8. Politique régionale, territoire de projets et projet de territoire

On pourra faire valoir que plusieurs programmes gouvernementaux existants poursuivent les objectifs ci-haut énoncés. Peut-être, mais avec quelle détermination, guidés par quels objectifs, déployés en fonction de quelles stratégies, selon quelle cohérence, et avec quelles ressources professionnelles et budgétaires ?

Depuis l’abolition de l’Office de Planification et de Développement Québec – OPDQ dans les années 1970, et plus récemment (automne 2014) l’abandon de la 3e Politique nationale de la Ruralité, de la coalition Solidarité rurale, des Conférences régionales des élus (CRÉ) et des Centres locaux de développement (CLD), le gouvernement du Québec entretient une relation ambiguë avec les régions.

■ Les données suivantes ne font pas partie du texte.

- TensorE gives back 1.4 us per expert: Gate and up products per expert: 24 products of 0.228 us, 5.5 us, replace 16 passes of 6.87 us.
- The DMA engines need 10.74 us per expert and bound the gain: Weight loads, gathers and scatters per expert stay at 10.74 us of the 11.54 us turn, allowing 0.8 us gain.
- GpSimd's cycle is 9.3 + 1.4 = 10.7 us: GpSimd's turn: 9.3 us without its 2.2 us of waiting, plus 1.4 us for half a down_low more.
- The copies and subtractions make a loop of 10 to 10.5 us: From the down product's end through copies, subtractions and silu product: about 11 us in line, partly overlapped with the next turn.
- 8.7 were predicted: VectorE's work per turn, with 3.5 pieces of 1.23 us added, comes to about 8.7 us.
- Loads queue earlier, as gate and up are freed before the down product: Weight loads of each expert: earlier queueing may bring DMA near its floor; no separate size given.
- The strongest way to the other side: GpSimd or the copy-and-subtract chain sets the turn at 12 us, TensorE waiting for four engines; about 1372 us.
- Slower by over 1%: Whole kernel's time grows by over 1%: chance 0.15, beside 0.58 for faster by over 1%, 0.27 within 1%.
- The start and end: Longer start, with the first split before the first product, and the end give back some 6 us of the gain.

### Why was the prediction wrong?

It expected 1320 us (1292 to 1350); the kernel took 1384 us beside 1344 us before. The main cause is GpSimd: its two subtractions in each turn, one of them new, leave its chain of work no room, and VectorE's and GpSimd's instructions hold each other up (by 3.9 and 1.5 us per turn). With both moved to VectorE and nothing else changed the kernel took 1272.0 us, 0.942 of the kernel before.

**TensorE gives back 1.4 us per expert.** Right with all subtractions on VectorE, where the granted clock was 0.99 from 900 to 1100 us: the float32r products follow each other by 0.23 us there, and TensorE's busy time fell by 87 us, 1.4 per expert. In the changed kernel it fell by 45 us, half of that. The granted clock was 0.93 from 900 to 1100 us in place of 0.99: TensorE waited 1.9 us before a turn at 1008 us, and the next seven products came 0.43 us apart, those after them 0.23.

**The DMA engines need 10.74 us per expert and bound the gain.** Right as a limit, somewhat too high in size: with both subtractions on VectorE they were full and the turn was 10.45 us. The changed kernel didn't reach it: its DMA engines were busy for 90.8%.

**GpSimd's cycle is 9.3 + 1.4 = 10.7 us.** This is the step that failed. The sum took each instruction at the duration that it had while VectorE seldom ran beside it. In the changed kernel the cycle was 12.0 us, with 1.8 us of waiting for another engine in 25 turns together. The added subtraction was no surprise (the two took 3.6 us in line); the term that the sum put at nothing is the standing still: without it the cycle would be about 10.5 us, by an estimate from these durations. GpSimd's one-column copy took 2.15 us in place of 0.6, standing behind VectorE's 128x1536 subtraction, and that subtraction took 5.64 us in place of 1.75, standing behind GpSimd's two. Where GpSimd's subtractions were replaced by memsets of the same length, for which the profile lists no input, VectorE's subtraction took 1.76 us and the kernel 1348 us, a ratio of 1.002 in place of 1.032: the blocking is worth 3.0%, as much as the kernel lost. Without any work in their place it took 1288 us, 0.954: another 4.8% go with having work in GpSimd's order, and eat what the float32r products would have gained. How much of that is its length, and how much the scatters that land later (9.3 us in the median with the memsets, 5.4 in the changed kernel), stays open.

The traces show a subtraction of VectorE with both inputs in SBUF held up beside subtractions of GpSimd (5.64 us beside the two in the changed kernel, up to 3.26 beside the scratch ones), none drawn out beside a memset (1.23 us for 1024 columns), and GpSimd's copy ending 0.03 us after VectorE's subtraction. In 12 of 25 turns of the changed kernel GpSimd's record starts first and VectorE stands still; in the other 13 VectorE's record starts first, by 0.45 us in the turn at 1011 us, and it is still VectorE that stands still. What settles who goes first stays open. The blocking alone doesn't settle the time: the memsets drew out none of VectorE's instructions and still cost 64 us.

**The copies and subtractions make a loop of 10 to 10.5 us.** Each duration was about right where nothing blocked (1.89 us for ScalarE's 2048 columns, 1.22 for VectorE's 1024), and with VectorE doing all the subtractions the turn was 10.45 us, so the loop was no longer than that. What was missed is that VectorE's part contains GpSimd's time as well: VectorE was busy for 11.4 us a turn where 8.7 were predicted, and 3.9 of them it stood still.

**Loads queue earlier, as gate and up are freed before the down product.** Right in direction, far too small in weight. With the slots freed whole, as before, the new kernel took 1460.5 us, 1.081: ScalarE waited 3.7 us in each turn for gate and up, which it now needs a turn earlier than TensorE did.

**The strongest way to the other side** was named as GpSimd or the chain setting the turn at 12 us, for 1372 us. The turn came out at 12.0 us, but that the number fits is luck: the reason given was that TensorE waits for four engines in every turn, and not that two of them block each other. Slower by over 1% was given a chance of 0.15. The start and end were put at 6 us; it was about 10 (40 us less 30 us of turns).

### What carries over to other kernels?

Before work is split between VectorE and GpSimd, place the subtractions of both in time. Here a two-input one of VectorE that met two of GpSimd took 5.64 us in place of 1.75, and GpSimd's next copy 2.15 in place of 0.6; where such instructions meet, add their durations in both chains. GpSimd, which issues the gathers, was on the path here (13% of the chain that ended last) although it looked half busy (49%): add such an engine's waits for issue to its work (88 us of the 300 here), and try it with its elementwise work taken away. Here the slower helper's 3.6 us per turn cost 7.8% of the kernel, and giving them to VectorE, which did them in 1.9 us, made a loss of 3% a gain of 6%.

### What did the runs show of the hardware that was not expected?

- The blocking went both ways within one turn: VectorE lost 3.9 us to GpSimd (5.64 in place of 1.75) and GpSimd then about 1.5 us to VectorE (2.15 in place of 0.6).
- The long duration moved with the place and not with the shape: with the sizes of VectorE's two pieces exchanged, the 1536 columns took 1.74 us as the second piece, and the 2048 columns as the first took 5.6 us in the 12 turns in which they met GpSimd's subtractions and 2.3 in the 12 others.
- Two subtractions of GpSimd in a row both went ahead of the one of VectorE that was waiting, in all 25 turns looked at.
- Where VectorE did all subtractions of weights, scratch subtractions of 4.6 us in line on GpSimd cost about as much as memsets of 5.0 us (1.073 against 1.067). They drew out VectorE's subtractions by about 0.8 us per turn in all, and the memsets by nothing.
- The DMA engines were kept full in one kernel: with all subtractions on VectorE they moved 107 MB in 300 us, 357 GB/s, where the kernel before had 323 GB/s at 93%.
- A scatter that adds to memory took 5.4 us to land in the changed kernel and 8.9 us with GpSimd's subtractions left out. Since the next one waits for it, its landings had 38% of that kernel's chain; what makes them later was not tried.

Alors que la loi 109 adoptée le 8 décembre 2016 accordait le statut de capitale nationale à la Ville de Québec et augmentait à ce titre son autonomie et ses pouvoirs, que la loi 121, adoptée le 21 septembre 2017, augmentait l’autonomie et les pouvoirs de la Ville de Montréal, métropole du Québec, la Loi 109, adoptée le 15 juin 2017, visant à reconnaître que les municipalités sont des gouvernements de proximité, augmentait très peu, malgré ses prétentions, l’autonomie et les pouvoirs des municipalités locales et des MRC.

En fait, force est de constater qu’au cours des 60 dernières années, les politiques gouvernementales à incidences territoriales ont principalement été orientées vers la concentration démographique et économique sur les pôles de Montréal et de Québec, des mesures timides et marginales étant réservées aux régions intermédiaires et périphériques. Les gouvernements successifs du Parti québécois se sont toutefois affirmés les plus sensibles aux problématiques régionales et rurales. La Coalition avenir Québec (CAQ), porté au pouvoir en octobre 2018, principalement du fait de l’appui des régions, a eu jusqu’à présent une attitude très timide envers celles-ci.

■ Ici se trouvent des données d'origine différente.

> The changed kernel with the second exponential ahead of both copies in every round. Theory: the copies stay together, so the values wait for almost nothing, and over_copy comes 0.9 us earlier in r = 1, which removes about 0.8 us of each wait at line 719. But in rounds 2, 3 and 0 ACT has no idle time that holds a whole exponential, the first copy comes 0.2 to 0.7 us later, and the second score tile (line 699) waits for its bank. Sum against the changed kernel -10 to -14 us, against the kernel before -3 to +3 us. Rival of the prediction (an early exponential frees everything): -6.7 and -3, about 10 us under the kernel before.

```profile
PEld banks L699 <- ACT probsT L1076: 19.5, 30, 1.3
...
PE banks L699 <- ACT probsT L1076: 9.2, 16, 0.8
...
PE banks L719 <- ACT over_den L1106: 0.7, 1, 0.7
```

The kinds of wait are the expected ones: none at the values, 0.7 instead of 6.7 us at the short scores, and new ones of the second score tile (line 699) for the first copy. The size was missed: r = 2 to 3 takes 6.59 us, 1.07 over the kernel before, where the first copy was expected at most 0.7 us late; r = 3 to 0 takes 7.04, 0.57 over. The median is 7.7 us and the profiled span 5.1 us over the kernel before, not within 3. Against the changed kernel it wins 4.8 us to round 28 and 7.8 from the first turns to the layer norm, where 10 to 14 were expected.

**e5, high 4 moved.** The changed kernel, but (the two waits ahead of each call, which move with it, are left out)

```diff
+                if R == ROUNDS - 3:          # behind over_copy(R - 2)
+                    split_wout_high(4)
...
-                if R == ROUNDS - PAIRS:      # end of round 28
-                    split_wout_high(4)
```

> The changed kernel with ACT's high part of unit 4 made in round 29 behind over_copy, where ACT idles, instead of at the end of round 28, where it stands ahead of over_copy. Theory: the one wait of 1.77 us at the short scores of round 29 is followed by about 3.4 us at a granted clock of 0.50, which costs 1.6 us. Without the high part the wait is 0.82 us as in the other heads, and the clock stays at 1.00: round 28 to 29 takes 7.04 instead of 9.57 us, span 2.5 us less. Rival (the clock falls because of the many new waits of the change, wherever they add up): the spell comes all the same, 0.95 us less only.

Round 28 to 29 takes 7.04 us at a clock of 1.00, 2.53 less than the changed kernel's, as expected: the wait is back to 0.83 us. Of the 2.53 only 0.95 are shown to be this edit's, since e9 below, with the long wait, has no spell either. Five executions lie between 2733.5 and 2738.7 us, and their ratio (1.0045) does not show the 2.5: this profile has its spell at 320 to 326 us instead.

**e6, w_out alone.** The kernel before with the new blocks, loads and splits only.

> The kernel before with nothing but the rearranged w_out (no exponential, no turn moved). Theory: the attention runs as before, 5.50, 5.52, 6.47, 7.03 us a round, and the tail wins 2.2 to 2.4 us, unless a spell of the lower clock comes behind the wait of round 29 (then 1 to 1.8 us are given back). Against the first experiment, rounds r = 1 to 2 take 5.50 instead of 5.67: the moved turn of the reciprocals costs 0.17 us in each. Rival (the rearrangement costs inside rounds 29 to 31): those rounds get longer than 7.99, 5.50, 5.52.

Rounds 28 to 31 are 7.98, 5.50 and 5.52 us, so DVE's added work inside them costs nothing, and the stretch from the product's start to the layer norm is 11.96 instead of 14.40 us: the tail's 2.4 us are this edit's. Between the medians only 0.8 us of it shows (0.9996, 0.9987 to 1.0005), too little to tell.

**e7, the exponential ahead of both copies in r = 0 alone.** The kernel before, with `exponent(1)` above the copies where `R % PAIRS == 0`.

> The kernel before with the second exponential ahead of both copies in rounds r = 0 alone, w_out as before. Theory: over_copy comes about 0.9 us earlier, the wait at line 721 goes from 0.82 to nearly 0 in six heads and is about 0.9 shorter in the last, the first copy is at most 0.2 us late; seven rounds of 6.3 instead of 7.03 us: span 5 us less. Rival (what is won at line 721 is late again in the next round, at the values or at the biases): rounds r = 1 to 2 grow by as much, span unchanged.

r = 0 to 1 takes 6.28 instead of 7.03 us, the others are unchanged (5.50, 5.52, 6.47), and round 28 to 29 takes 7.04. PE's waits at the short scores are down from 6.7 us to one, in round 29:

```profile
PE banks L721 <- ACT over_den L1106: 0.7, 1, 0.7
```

C’est ainsi qu’au fil des ans, la fracture territoriale et sociale entre les grandes villes de Montréal et de Québec d’une part, et le reste du territoire d’autre part, n’a cessé de se creuser. Face à cette réalité, la question suivante se pose : comme société, au stade actuel de notre évolution, considérons-nous que cette fracture est dans l’ordre des choses et qu’on ne peut aller à l’encontre d’un processus d’occupation et de vitalité des territoires qui serait régi par les règles du marché, ou qu’il y a lieu d’espérer et de croire possible plus d’équilibre dans l’égalité des chances pour tous et une plus grande cohésion sociale, par l’impulsion de l’action publique découlant d’un ensemble de politiques, stratégies et mesures spécifiques de développement régional ? Plusieurs pays croient qu’il est possible d’infléchir les choses en accompagnant des tendances fortes qui modifient des paradigmes, des logiques, relevant d’une autre époque. Des politiques ciblées, audacieuses et courageuses.

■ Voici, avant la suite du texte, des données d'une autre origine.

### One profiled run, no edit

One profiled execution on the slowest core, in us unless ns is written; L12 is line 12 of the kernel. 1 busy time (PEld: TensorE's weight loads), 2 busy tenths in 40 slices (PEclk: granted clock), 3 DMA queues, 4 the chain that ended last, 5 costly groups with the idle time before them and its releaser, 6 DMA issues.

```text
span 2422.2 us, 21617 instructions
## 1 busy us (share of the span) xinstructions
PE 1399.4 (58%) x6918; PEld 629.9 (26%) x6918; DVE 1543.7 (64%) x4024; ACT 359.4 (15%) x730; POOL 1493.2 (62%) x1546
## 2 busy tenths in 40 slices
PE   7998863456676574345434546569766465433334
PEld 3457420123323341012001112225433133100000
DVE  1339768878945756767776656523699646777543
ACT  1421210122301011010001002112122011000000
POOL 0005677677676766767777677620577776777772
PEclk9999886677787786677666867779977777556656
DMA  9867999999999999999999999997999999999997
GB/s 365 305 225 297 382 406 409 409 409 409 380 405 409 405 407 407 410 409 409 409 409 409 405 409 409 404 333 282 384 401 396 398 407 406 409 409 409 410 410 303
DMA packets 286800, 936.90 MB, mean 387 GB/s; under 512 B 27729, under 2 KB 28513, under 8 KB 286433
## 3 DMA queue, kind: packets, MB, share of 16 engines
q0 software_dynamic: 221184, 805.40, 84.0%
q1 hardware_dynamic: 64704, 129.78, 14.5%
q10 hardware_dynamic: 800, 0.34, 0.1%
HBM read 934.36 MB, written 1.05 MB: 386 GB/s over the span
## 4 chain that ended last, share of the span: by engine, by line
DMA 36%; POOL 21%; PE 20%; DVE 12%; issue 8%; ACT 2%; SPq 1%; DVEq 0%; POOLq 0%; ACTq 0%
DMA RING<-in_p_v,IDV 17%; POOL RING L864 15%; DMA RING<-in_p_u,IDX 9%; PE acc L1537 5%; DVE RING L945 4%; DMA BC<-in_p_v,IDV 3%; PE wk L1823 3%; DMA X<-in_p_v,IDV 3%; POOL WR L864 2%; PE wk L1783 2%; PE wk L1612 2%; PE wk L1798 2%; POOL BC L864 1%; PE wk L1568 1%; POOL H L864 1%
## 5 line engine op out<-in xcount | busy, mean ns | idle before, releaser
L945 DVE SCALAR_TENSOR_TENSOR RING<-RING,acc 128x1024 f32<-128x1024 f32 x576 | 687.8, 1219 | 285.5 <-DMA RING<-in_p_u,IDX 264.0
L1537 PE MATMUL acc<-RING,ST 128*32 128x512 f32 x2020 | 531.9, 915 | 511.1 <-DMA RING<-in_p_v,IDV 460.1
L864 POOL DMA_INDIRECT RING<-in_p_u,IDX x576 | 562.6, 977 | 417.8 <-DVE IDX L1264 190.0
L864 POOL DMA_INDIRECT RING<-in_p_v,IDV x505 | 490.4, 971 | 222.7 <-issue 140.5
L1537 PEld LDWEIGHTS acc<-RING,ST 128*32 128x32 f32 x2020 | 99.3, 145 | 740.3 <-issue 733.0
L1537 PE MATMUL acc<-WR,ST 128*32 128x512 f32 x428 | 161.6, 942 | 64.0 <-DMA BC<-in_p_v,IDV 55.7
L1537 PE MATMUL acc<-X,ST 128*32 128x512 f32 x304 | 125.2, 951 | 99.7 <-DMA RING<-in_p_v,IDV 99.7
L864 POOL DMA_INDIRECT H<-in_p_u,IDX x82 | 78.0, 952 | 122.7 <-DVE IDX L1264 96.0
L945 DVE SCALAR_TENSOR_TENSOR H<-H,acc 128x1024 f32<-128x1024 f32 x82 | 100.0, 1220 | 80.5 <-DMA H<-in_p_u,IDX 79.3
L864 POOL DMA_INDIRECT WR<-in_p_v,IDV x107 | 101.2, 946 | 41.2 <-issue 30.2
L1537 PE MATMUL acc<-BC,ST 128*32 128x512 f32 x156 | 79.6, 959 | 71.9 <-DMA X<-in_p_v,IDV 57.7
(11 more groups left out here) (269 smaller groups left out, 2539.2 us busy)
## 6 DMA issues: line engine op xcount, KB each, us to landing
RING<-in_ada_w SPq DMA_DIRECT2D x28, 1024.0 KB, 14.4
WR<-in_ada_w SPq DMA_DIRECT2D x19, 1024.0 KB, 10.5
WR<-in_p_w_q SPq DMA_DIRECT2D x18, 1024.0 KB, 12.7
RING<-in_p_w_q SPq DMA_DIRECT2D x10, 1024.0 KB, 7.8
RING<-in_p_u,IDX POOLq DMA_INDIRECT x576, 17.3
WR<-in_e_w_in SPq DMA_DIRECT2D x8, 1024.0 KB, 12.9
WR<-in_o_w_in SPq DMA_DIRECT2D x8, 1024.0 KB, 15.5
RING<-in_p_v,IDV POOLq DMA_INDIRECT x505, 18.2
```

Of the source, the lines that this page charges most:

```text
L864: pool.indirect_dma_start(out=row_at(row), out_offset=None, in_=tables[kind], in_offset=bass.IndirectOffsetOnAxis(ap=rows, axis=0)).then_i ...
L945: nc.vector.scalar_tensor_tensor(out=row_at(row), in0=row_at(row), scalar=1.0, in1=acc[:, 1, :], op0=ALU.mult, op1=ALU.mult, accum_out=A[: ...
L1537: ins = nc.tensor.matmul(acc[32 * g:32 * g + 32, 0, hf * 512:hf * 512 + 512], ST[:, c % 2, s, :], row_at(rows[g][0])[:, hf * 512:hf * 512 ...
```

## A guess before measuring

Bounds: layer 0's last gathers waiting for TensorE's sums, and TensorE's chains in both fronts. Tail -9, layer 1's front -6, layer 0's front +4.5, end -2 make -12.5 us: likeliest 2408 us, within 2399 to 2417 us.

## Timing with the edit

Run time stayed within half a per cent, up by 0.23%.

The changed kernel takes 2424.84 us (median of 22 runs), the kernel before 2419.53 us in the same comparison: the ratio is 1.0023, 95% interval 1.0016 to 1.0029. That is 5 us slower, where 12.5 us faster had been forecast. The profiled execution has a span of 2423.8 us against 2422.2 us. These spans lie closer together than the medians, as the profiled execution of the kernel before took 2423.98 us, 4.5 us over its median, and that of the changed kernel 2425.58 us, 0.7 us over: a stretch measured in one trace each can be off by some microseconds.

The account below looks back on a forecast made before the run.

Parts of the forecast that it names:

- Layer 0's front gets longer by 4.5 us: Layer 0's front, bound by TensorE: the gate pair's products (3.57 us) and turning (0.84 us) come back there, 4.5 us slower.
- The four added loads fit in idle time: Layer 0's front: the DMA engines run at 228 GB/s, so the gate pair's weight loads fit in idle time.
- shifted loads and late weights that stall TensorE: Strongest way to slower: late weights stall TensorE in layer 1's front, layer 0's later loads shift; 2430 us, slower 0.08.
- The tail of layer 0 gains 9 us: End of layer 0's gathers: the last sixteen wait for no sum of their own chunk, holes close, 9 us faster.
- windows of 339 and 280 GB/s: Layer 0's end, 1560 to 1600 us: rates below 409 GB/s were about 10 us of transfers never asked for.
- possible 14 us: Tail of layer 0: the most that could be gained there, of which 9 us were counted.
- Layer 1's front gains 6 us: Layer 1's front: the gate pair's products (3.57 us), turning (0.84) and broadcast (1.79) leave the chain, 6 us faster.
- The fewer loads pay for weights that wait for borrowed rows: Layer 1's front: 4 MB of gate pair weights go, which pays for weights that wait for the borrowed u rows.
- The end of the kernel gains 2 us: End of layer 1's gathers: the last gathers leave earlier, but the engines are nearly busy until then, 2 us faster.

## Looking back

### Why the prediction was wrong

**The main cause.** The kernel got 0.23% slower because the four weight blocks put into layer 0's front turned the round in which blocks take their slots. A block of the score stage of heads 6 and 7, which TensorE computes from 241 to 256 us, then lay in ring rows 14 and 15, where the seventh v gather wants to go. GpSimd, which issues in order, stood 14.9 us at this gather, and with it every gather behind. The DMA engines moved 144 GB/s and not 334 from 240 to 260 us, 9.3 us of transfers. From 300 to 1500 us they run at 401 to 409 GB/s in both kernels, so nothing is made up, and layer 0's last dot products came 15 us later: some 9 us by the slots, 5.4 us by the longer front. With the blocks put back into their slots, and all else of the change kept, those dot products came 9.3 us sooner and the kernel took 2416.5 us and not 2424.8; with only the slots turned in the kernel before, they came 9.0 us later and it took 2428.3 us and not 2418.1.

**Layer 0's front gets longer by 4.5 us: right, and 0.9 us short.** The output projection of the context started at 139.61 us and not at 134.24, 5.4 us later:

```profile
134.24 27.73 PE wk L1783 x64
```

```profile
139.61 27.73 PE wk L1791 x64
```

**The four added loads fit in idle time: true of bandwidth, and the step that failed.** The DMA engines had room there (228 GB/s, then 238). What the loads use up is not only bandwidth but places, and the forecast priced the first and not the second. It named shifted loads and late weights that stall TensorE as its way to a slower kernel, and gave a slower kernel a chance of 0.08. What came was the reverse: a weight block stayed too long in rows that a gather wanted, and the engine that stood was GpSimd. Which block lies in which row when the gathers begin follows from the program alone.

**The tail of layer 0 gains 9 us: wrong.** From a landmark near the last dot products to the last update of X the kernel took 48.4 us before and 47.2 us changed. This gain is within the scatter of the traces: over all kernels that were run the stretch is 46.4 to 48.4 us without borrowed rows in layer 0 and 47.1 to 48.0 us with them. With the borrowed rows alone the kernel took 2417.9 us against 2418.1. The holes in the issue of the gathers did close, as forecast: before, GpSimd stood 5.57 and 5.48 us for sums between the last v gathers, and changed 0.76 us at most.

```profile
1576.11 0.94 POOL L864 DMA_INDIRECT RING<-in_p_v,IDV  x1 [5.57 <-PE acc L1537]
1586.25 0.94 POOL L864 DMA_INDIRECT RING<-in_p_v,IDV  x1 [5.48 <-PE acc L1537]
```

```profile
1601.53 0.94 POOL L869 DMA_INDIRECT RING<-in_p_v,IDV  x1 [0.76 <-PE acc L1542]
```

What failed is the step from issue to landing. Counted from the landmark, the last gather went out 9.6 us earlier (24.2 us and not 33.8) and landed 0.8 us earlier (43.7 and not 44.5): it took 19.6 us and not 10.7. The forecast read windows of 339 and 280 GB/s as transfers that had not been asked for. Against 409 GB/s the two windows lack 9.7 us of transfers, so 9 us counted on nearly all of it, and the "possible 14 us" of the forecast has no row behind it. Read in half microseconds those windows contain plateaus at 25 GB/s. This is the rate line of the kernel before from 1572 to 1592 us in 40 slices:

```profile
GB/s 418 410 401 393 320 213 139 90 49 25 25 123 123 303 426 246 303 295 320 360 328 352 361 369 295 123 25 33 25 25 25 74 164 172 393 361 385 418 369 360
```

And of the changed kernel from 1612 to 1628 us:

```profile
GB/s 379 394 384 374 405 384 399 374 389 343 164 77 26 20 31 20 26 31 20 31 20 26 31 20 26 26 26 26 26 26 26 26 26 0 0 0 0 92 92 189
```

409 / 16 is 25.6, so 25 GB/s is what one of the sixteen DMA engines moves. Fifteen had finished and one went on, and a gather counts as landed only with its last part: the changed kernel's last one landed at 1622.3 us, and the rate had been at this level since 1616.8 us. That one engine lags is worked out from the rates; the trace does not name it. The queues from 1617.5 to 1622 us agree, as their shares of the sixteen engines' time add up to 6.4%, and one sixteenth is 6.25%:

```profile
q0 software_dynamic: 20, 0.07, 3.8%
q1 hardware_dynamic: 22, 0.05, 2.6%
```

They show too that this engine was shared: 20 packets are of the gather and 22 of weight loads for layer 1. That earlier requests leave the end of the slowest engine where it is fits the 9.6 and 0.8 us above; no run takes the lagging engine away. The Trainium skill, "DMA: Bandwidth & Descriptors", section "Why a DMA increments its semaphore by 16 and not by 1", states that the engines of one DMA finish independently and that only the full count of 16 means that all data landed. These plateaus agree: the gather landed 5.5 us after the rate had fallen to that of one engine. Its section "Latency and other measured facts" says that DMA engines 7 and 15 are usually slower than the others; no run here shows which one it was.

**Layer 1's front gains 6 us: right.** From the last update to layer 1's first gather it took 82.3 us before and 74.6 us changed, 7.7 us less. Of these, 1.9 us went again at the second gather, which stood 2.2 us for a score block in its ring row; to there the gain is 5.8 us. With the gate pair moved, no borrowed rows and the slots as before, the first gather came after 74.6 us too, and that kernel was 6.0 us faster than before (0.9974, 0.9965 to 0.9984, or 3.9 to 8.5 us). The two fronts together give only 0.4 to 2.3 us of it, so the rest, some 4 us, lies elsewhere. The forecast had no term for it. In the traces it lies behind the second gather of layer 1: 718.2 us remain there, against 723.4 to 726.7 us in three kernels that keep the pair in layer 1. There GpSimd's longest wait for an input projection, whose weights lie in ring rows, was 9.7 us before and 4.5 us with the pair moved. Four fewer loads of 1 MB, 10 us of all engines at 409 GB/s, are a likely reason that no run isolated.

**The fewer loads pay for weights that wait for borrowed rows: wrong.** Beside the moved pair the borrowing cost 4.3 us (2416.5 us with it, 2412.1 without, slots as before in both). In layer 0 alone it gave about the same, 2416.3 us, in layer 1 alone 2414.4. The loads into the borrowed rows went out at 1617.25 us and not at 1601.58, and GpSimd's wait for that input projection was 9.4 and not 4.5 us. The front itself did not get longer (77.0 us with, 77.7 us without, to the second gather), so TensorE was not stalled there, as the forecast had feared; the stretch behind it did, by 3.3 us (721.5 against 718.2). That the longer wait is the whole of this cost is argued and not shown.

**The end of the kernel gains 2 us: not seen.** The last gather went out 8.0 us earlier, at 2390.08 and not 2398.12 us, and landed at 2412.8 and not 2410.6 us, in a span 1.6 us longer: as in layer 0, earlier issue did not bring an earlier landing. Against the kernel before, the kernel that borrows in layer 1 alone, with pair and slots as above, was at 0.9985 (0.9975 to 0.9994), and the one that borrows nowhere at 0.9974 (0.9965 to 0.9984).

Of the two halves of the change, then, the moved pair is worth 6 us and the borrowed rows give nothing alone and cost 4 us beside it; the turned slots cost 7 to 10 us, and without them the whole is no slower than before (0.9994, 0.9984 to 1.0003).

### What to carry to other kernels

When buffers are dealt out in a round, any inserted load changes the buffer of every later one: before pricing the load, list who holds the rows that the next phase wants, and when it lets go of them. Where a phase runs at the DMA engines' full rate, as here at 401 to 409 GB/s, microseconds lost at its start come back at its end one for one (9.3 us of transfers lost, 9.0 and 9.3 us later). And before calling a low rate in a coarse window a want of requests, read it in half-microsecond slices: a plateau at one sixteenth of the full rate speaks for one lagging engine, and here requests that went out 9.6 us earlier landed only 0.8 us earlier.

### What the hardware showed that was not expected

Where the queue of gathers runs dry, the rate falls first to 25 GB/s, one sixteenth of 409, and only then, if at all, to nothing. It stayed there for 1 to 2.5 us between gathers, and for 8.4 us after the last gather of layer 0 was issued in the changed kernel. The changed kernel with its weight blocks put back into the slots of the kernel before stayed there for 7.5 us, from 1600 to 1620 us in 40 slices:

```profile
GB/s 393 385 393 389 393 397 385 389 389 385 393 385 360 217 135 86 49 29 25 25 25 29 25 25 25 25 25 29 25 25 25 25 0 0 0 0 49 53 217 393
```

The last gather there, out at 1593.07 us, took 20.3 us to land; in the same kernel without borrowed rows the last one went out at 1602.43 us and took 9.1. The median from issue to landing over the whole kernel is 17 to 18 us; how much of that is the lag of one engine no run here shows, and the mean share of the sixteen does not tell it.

Il faut une politique de développement régional vigoureuse pour s’occuper des territoires, c’est une urgence.

 

Le niveau d'effort public consacré au développement des territoires dépend d'abord et avant tout du rôle que l'on souhaite voir jouer aux régions, incluant les villes petites et moyennes et les villages, dans le développement global du Québec, et qu'on leur croit possible d'exercer sur le destin de la société québécoise. L’État doit se positionner clairement à l’égard de ce rôle des régions.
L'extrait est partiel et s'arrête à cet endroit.